サダカズ:良いムードを保つように、お菓子をいっぱい買い込んでおくようにしてます。
●ではthe circletsが今現在、国内外で注目しているアーティストがいましたら教えていただけますか?
サダカズ : 関西拠点に活動しているアーティストたちが、愉快です。関西のライブハウスには素晴らしい表現者がたくさんいますので、本当に刺激になります
サチ : 名古屋のバンドが非常に気になります!ゆる路線だとジョンのサンさんとか、ペペ&プリマとか。名古屋に行きたい・・・。
マサヤ : 詩人Rikki Ducornet、写真家Edward Burtynsky、漫画家?Jonathan Chandler、などが最近気になっています。関西ではひるねレコーズの人たちが面白いことをやっているなぁと思います。

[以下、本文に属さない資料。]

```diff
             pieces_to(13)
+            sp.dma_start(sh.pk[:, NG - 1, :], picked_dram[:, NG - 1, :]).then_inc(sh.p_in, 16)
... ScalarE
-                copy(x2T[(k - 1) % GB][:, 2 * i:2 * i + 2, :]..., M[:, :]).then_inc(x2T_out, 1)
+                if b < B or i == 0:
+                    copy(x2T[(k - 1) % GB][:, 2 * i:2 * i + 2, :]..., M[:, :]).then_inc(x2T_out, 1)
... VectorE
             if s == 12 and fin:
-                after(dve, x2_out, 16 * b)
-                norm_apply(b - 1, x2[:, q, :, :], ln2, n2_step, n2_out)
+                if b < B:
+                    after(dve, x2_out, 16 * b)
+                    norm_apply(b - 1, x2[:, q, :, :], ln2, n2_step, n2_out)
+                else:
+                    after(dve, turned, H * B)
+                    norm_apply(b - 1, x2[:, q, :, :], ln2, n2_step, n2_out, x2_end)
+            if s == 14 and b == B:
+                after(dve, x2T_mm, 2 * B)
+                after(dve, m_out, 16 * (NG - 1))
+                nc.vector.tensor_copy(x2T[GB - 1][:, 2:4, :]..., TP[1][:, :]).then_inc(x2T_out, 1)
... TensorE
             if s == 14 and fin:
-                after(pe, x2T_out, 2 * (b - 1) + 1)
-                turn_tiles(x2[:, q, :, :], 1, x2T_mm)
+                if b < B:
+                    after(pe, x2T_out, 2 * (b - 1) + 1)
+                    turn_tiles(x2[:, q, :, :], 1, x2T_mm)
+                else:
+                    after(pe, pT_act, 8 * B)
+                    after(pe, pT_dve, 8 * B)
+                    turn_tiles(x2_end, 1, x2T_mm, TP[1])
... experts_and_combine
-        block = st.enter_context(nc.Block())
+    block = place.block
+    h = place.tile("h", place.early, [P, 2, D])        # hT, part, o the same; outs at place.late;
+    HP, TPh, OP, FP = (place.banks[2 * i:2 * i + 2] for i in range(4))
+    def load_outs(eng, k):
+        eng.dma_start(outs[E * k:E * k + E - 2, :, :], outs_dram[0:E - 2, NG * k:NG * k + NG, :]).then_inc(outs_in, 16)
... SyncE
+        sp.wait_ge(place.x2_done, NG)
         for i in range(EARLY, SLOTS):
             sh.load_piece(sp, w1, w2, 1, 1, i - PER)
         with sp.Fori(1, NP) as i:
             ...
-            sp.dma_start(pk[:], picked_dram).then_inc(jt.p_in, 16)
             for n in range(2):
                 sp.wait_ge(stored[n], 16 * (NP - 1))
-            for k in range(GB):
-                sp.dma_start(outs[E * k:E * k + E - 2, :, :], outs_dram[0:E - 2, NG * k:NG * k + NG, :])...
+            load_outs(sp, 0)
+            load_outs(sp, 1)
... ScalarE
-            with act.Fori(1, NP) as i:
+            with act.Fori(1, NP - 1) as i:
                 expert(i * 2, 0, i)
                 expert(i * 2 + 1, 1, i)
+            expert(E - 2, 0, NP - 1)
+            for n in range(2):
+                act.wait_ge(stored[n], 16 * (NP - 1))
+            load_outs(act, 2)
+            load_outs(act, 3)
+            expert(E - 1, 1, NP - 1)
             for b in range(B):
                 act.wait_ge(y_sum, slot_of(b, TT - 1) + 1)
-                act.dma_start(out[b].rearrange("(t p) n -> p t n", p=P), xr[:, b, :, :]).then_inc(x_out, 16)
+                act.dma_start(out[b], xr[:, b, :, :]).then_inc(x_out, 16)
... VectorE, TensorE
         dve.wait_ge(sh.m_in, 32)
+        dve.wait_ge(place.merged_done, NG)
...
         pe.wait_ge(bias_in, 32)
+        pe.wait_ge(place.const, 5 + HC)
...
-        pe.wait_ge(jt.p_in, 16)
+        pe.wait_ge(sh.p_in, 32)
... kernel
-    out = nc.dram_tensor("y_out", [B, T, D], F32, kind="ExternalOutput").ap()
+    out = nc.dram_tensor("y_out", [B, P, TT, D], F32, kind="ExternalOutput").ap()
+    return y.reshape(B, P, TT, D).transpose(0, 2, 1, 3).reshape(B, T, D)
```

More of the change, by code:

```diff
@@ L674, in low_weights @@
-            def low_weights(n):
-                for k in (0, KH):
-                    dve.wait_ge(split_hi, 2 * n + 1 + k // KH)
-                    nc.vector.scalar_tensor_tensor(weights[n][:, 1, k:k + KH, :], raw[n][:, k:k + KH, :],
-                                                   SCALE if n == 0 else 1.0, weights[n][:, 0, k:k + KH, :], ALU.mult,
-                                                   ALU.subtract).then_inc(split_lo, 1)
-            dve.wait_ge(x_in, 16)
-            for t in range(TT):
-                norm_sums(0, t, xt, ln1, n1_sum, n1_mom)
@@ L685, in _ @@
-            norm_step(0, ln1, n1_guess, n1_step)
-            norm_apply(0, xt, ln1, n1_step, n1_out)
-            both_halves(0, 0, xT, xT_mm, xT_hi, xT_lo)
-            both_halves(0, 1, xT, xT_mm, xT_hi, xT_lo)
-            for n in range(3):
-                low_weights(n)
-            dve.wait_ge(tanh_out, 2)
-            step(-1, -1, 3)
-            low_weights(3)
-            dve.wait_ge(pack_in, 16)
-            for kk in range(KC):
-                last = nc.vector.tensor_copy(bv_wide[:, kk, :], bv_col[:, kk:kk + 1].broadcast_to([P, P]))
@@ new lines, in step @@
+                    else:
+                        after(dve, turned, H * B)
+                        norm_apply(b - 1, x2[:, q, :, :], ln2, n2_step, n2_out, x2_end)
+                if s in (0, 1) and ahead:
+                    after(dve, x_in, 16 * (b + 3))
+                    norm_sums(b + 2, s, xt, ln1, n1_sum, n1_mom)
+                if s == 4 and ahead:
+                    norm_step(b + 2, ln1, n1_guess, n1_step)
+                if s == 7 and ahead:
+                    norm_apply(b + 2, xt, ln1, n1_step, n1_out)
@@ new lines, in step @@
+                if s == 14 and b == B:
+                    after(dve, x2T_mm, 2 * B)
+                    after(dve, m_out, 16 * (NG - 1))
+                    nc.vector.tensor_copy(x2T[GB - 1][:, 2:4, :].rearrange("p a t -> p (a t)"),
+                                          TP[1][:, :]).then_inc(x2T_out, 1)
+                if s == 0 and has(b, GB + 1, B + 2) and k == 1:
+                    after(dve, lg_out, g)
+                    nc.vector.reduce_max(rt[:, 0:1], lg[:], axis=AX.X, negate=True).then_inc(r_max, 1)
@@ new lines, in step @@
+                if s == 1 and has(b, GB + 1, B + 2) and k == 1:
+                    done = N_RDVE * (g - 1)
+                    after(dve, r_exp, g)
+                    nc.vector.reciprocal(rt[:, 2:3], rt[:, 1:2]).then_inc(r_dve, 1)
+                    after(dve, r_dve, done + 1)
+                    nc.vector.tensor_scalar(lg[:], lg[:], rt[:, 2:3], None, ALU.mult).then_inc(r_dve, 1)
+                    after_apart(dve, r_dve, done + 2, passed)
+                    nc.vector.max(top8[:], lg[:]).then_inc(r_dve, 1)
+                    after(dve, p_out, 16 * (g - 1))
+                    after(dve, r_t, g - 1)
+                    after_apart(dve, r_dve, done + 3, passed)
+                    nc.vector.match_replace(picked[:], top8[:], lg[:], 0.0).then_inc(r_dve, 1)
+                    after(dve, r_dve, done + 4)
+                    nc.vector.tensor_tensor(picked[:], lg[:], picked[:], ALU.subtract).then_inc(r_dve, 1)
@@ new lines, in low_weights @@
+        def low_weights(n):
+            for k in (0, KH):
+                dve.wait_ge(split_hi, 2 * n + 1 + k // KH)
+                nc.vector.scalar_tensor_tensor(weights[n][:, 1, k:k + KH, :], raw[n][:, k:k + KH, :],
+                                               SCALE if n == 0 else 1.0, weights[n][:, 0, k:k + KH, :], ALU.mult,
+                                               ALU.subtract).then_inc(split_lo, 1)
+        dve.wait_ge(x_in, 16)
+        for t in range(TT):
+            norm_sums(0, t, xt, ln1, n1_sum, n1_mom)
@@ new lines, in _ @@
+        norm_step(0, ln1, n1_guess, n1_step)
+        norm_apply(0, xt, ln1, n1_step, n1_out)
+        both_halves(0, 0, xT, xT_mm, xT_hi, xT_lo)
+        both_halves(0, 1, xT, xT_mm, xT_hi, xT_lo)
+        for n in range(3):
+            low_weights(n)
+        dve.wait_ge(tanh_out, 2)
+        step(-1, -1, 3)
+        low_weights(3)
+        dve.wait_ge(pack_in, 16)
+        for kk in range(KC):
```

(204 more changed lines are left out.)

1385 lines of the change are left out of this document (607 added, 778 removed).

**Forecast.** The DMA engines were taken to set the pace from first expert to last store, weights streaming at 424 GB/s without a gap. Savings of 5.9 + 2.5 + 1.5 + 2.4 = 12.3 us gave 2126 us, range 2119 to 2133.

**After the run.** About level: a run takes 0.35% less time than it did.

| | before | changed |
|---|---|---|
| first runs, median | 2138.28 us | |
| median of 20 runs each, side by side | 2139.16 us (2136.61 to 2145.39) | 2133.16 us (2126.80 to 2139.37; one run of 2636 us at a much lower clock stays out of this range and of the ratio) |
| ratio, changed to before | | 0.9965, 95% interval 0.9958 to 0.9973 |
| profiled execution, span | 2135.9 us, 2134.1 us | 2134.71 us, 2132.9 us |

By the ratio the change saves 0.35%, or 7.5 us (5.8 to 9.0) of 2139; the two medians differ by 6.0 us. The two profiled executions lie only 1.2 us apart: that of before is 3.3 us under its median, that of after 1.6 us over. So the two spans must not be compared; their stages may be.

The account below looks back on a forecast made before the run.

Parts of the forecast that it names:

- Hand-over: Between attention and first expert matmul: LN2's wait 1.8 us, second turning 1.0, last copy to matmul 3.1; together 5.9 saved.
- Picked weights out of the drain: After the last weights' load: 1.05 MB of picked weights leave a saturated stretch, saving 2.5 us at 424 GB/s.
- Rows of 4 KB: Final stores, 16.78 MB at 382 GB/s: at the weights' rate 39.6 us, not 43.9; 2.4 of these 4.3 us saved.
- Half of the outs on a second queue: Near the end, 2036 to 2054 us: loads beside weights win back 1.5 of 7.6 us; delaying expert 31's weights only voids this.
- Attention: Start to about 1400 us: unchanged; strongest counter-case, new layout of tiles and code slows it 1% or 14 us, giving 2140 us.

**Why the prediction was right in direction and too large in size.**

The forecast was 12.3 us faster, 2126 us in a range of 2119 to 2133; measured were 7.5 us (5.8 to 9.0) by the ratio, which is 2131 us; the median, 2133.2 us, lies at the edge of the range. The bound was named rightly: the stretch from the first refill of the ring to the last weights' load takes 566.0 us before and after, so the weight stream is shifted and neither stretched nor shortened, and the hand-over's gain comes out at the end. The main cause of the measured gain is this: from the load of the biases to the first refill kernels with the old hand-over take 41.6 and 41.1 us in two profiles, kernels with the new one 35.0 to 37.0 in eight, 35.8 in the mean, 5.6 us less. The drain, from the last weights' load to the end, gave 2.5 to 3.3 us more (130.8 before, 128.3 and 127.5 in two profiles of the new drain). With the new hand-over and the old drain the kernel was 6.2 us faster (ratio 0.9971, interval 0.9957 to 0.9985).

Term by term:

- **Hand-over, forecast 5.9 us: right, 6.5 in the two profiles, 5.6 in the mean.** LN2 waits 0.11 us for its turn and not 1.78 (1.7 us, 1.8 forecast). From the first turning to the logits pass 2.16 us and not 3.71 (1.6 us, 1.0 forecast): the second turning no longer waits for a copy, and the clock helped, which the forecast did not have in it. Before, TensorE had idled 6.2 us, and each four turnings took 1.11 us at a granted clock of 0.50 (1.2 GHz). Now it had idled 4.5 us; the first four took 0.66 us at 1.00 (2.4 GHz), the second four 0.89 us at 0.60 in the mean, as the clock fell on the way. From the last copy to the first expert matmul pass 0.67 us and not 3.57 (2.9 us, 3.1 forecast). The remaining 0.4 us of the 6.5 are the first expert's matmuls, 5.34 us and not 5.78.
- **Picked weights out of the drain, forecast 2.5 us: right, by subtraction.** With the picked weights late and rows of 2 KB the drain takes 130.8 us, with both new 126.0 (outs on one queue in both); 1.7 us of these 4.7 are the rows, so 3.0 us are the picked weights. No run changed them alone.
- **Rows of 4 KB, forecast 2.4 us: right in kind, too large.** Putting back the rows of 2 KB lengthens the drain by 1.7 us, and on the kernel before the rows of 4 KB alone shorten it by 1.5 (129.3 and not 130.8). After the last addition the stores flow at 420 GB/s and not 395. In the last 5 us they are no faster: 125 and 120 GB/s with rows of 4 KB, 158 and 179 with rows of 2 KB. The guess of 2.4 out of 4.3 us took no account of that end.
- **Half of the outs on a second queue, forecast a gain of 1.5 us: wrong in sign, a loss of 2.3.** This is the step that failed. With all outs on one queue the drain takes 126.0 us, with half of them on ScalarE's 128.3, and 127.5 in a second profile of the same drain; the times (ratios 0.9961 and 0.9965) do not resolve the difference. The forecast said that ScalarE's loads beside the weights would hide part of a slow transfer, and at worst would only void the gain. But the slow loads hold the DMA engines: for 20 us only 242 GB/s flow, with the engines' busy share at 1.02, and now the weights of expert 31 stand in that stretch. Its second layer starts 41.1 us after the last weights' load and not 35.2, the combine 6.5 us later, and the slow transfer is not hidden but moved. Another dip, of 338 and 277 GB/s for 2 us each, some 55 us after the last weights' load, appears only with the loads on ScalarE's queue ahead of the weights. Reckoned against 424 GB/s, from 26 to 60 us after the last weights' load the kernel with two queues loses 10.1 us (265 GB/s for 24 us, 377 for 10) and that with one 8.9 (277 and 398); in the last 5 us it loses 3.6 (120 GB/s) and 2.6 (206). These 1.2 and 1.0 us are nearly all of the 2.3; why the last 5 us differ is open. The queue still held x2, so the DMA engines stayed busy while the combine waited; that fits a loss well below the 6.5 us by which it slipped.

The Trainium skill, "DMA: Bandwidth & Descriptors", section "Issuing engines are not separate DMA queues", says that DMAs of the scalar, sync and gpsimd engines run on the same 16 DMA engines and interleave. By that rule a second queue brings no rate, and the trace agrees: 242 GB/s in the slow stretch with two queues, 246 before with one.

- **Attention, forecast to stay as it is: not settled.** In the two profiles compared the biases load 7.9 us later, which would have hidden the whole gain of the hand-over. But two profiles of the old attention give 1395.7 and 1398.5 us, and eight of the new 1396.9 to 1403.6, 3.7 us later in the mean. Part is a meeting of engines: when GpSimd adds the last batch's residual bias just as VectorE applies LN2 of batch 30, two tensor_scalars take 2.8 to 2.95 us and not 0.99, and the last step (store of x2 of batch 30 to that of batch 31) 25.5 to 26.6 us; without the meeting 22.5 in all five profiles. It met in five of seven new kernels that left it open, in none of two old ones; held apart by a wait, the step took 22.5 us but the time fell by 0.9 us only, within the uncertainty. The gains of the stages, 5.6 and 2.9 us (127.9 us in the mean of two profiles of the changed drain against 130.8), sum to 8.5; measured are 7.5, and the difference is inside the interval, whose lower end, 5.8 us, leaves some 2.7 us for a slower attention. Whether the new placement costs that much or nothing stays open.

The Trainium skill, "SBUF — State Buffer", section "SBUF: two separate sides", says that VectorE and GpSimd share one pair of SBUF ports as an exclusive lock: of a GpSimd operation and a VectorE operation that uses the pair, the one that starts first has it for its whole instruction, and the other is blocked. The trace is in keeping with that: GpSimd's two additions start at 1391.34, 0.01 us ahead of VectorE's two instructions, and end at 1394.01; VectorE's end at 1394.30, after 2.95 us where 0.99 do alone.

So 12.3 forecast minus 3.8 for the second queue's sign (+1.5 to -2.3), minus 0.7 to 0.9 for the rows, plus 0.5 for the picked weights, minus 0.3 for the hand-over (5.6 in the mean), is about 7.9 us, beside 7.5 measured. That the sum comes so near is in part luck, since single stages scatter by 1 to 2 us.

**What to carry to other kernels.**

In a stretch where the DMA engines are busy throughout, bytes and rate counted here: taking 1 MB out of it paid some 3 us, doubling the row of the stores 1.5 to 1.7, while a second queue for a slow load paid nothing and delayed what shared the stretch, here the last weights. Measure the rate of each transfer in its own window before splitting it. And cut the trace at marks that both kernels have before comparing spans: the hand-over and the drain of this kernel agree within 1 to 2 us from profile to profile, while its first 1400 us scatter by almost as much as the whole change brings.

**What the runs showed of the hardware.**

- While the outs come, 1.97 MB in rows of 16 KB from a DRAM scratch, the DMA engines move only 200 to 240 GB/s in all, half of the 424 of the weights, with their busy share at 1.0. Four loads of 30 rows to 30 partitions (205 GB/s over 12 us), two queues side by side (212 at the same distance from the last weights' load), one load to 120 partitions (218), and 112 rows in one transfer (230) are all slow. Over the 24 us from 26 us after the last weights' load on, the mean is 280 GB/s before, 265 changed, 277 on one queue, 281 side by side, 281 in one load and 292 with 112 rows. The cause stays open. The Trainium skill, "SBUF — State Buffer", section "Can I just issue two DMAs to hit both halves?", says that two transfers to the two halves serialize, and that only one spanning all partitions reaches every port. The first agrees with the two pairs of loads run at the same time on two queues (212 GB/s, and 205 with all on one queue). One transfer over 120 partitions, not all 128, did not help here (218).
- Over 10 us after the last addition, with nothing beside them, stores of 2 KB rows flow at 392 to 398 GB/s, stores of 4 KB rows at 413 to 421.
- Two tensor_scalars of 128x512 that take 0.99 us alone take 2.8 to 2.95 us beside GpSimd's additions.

ミズエ : Grayson Perry/UKですね。
●なるほど。では、最近のライブなどでおもしろいエピソードなどありましたらお聞かせください。
サダカズ:リハーサル中にミキサーから煙が!
●それはヤバいですね…(笑)
エリ : 5人編成になって初めて出演した、7月の「神戸ZINK」でのイベントが印象的でした。会場が広くてのびのび演奏できましたし、卓球台があったので、ライブ後はみんなで遊びました。すごく盛り上がりましたよ。
●Art Yardは神戸ZINKはちょうど8ottoの夏のイベントに映像で参加したのですが、sk8のランプがあったりとても雰囲気があるところですよね。
ミズエ : あと、前回のレコーディングの際にまさやんがコーラをスタジオ内でダバーッってこぼしたのを機に、スタジオのお兄さんと打ち解けられたことですね。
マサヤ : ライブ前の空き時間にみんなでぶらぶらしている時に、突然エリさんがコーラスの練習がしたいと言い出したので、人通りの多い商店街を歩きながら小声で練習しました。異様な光景でした。
●(笑)でもなんとなく分かるような気がします。ではthe circletsがこれから挑戦してみたいことや、コラボレーションしてみたい事などはありますか?音楽以外のカルチャーともマッチしそうな雰囲気を持っていると思うのですが?
マサヤ : そうですか?でも今は音楽だけで手一杯ですね・・・。次の音源が完成したらイベントをしたいと思っているので、その時には何か面白いことをしたいな、と漠然と考えています。
ミズエ : 海外でライブやりたいです。お客さんの反応を見てみたい。
●では最後に、Art Yard informerの読者にメッセージをお願いします。
サダカズ:あまり頻繁にはしていませんが、是非ライブなどに遊びにきて欲しいです。
マサヤ : インタビューを読んで下さってありがとうございました。